If you’re looking for information about a specific entity, you’re not likely to have much luck with a generic search engine. There are a wide variety of specialized resources you can utilize. Below is a list of some of my favorites, but there are many others, and you may need to find your own depending on the task.
- Information about internet-connected devices
- Shodan – Mass port- and service-scans
- Censys – Mass port- and service-scans
- RiskIQ – Variety of information about websites
- crt.sh – Certificate transparency logs
- ViewDNS.info – Various lookup and reverse-lookup tools
- IPinfo – Basic information about IP addresses
- bgp.he.net – Routing information
- Public records
Files often contain metadata. The presence of this data might not be immediately obvious to the person who created the file, and it may provide clues as to the author. This can be important when analyzing a document created by an unidentified adversary, for example.
JPEG images are particularly notorious for the amount of metadata they can contain. Using a format called Exif, JPEGs typically encode information about when the picture was taken and what sort of device was used to take the picture, often without the photographer’s knowledge. For pictures taken with modern smartphones, they may even include the exact location. This can be crucial for investigation.
There are a variety of web-based Exif viewers, with Jeffrey Friedl’s being particularly popular. However, if you’re looking to up your game, you should familiarize yourself with offline tools, especially those commonly used from the command line. ImageMagick includes a handy
identify utility; by running a command such as
identify -verbose photo.jpg, you can view all the Exif data encoded in
photo.jpg. Additionally, depending on your operating system, you may be able to view metadata using a file manager. For example, on macOS, right-clicking an image and choosing
Get Info will show a dialog with most of the metadata.
Other file formats can contain metadata as well, and if you know that your target is metadata, it’s usually easy enough to find a tool to help. A quick web search will often reveal a variety of appropriate tools for any format, though some formats are more likely to contain useful metadata than others.

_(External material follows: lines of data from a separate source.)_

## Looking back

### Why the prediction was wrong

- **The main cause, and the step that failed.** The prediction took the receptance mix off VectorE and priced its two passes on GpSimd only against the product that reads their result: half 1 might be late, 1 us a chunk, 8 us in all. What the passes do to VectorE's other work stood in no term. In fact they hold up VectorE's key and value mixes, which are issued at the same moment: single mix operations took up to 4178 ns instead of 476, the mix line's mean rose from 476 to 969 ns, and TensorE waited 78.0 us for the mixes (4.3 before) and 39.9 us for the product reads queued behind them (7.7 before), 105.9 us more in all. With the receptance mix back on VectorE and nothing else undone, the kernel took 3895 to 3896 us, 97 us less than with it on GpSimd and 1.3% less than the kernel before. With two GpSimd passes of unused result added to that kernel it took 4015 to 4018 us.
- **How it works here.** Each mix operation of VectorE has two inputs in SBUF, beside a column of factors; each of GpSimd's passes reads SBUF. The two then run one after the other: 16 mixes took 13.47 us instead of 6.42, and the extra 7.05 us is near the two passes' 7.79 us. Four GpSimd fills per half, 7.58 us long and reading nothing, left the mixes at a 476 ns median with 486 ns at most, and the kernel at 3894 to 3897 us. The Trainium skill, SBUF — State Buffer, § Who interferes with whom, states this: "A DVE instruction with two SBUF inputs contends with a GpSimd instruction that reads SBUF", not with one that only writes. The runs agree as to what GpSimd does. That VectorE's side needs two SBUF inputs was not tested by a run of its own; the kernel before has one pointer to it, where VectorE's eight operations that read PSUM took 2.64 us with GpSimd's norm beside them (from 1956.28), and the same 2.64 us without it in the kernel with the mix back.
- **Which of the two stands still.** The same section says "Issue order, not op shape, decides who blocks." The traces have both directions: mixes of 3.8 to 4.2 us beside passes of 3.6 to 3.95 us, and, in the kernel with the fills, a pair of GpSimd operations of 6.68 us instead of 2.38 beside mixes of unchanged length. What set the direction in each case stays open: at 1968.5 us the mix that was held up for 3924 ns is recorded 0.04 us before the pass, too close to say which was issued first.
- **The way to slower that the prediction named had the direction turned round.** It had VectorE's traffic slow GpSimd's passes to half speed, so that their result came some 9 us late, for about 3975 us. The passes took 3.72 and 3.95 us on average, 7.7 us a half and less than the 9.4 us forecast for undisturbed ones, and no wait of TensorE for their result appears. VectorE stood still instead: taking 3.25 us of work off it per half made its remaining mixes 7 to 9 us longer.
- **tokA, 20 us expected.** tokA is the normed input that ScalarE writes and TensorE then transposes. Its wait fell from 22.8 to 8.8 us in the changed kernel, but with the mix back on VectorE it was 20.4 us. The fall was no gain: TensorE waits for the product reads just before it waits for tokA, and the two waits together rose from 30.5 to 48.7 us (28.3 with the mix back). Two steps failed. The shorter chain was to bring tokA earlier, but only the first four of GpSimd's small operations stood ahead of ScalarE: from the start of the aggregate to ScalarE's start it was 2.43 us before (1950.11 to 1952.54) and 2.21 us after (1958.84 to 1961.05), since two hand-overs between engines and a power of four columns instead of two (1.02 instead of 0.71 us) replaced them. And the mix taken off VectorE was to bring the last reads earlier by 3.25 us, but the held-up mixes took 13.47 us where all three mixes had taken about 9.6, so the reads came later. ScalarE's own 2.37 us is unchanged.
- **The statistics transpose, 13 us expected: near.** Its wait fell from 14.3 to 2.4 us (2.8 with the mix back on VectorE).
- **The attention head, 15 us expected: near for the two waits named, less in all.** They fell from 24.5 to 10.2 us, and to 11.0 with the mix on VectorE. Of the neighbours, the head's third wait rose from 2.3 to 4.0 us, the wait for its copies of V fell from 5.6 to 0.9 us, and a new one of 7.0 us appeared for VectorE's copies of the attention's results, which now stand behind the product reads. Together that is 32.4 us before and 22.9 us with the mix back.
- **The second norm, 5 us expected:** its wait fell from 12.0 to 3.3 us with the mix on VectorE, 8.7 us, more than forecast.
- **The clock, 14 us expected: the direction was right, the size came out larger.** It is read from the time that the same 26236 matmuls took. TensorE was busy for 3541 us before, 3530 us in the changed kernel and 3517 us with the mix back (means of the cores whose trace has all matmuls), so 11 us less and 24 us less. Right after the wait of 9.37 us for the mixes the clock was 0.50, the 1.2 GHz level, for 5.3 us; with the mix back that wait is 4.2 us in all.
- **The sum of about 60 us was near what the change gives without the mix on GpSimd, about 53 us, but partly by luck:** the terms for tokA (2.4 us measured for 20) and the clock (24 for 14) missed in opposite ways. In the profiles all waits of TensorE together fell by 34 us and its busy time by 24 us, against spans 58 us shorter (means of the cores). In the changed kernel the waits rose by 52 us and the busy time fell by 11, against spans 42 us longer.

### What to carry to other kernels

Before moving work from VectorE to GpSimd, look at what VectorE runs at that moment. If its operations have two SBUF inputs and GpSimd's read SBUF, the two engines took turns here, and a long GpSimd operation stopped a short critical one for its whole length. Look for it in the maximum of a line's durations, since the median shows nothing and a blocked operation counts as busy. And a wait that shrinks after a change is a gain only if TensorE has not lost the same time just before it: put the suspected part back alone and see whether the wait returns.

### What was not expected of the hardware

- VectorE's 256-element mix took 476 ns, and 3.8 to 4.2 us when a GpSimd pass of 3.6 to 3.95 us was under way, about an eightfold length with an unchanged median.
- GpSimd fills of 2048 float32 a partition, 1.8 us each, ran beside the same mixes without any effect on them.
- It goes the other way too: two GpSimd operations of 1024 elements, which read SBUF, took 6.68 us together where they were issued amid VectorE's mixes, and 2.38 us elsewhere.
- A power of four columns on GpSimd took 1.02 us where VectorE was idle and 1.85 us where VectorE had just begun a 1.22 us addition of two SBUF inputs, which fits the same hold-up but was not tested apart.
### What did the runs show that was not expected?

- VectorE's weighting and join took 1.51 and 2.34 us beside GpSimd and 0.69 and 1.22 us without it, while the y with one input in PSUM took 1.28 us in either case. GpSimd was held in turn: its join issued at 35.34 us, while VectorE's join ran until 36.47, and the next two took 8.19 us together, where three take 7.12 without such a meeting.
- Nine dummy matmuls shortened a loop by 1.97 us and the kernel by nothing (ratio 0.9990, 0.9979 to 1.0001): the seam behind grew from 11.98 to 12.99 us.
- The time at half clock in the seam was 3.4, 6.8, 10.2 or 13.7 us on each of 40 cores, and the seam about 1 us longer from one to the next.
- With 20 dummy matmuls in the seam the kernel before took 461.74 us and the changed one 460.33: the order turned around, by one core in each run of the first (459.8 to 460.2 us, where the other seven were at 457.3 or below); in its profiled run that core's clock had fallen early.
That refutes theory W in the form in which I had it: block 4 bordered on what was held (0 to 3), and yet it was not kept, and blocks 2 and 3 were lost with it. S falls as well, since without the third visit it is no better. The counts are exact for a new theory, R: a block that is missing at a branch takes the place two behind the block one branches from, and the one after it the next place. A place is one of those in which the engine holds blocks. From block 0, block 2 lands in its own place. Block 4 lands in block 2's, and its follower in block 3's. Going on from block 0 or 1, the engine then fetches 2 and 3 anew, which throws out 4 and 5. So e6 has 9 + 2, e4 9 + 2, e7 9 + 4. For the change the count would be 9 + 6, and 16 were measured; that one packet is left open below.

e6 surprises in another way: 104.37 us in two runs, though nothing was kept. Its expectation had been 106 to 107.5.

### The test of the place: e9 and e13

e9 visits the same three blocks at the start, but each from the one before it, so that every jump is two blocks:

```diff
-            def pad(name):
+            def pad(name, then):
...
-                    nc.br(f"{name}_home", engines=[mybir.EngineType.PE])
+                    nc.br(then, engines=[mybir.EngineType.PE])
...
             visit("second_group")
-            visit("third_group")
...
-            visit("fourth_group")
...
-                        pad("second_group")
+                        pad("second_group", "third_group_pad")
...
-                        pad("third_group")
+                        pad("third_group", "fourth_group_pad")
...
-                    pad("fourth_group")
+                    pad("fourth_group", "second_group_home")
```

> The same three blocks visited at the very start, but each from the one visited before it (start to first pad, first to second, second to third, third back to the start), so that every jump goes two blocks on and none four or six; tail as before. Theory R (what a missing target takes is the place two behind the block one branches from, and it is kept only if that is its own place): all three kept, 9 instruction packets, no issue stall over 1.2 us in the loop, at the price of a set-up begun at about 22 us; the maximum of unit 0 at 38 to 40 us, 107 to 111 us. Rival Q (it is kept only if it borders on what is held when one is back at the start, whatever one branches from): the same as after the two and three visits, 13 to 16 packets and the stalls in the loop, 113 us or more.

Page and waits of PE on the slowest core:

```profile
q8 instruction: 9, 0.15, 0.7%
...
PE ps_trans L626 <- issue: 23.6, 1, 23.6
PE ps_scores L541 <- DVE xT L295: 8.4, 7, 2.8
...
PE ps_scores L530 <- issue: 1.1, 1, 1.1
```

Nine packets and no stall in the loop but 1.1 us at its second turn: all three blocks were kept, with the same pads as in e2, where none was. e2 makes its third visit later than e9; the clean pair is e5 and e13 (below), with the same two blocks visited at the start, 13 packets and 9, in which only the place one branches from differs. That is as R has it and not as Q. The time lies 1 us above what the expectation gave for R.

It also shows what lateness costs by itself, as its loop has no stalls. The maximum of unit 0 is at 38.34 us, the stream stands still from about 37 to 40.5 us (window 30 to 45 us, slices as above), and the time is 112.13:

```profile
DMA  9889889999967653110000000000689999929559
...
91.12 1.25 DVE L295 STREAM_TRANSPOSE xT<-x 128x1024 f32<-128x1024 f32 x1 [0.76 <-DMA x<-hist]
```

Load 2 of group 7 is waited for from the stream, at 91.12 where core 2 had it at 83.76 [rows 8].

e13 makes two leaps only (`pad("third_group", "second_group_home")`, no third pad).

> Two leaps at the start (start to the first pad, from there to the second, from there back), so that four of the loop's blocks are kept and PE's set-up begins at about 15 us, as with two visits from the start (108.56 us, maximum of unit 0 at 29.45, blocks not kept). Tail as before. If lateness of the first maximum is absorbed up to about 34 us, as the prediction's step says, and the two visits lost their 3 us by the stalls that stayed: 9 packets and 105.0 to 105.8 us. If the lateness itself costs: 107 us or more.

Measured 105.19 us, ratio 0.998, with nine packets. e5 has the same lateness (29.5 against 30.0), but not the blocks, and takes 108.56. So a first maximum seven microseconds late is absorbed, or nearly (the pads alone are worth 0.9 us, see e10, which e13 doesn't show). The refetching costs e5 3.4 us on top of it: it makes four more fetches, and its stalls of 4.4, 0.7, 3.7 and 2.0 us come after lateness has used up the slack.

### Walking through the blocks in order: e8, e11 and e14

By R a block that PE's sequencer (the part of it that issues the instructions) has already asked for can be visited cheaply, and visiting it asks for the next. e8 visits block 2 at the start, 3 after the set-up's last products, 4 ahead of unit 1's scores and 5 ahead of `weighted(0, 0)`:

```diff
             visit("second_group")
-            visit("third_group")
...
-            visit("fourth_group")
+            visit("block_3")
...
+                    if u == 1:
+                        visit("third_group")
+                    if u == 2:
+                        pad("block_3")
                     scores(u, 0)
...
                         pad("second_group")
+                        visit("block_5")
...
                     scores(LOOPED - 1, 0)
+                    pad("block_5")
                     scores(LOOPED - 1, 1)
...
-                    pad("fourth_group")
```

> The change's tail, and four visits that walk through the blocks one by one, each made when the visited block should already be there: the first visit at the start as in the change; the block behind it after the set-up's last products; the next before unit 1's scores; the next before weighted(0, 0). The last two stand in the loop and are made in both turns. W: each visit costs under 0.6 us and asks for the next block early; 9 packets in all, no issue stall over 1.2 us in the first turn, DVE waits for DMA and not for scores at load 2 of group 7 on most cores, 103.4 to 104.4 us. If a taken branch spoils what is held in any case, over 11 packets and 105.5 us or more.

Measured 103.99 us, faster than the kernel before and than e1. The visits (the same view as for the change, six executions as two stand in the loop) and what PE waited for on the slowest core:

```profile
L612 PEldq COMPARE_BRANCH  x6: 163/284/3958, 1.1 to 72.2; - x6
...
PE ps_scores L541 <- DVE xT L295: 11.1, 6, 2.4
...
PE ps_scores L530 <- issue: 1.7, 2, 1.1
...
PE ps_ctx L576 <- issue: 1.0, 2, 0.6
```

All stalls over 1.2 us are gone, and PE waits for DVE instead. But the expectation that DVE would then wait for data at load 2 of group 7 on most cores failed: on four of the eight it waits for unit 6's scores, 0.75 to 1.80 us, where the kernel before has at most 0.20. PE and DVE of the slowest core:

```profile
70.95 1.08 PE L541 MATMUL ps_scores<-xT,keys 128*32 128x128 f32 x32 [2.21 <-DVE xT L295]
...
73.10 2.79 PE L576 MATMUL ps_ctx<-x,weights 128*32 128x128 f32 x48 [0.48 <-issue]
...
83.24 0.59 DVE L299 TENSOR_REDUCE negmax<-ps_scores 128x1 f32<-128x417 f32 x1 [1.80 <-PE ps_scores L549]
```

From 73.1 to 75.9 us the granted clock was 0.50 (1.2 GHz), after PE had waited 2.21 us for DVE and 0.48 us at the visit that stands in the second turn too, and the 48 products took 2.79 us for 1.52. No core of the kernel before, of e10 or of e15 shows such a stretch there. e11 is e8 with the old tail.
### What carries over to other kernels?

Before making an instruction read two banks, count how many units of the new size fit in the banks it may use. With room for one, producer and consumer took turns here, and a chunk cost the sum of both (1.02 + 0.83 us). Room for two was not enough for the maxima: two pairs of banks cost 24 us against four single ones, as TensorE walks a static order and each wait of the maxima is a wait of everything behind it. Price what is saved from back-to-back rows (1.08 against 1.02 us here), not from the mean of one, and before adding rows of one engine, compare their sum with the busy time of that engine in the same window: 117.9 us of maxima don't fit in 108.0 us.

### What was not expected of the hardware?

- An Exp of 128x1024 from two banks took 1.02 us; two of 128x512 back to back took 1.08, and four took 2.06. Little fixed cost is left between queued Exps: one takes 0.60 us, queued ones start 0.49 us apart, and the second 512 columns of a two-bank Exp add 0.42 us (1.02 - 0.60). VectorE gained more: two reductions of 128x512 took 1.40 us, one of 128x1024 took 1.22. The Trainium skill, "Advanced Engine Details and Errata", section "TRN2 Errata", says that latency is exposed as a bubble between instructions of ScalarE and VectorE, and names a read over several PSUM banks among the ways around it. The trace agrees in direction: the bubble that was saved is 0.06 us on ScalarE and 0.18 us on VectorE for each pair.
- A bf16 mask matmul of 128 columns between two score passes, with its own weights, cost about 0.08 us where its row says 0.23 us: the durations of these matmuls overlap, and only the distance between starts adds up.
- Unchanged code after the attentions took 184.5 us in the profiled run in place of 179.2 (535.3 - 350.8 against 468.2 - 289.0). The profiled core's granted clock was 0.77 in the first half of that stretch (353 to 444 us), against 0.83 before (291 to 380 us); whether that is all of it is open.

Sometimes it’s not always clear what format a file uses, especially if the file lacks an extension. You can use a tool such as Linux’s
file command to help identify the file, or you can manually open the file in a hex editor and match the first handful of bytes against known file signatures. Most mainstream formats contain a few identifying bytes at the beginning of each file.
A Note on Ethics
Knowledge can be powerful. As your skills improve, you’ll likely be tempted to use them for less-than-ethical purposes. Sometimes the line between right and wrong gets blurred.
Don’t use these skills to find information about people without their permission. No matter who they are or what they may have done, using these skills to target people is harmful, regardless of your intentions, and it may very well be illegal.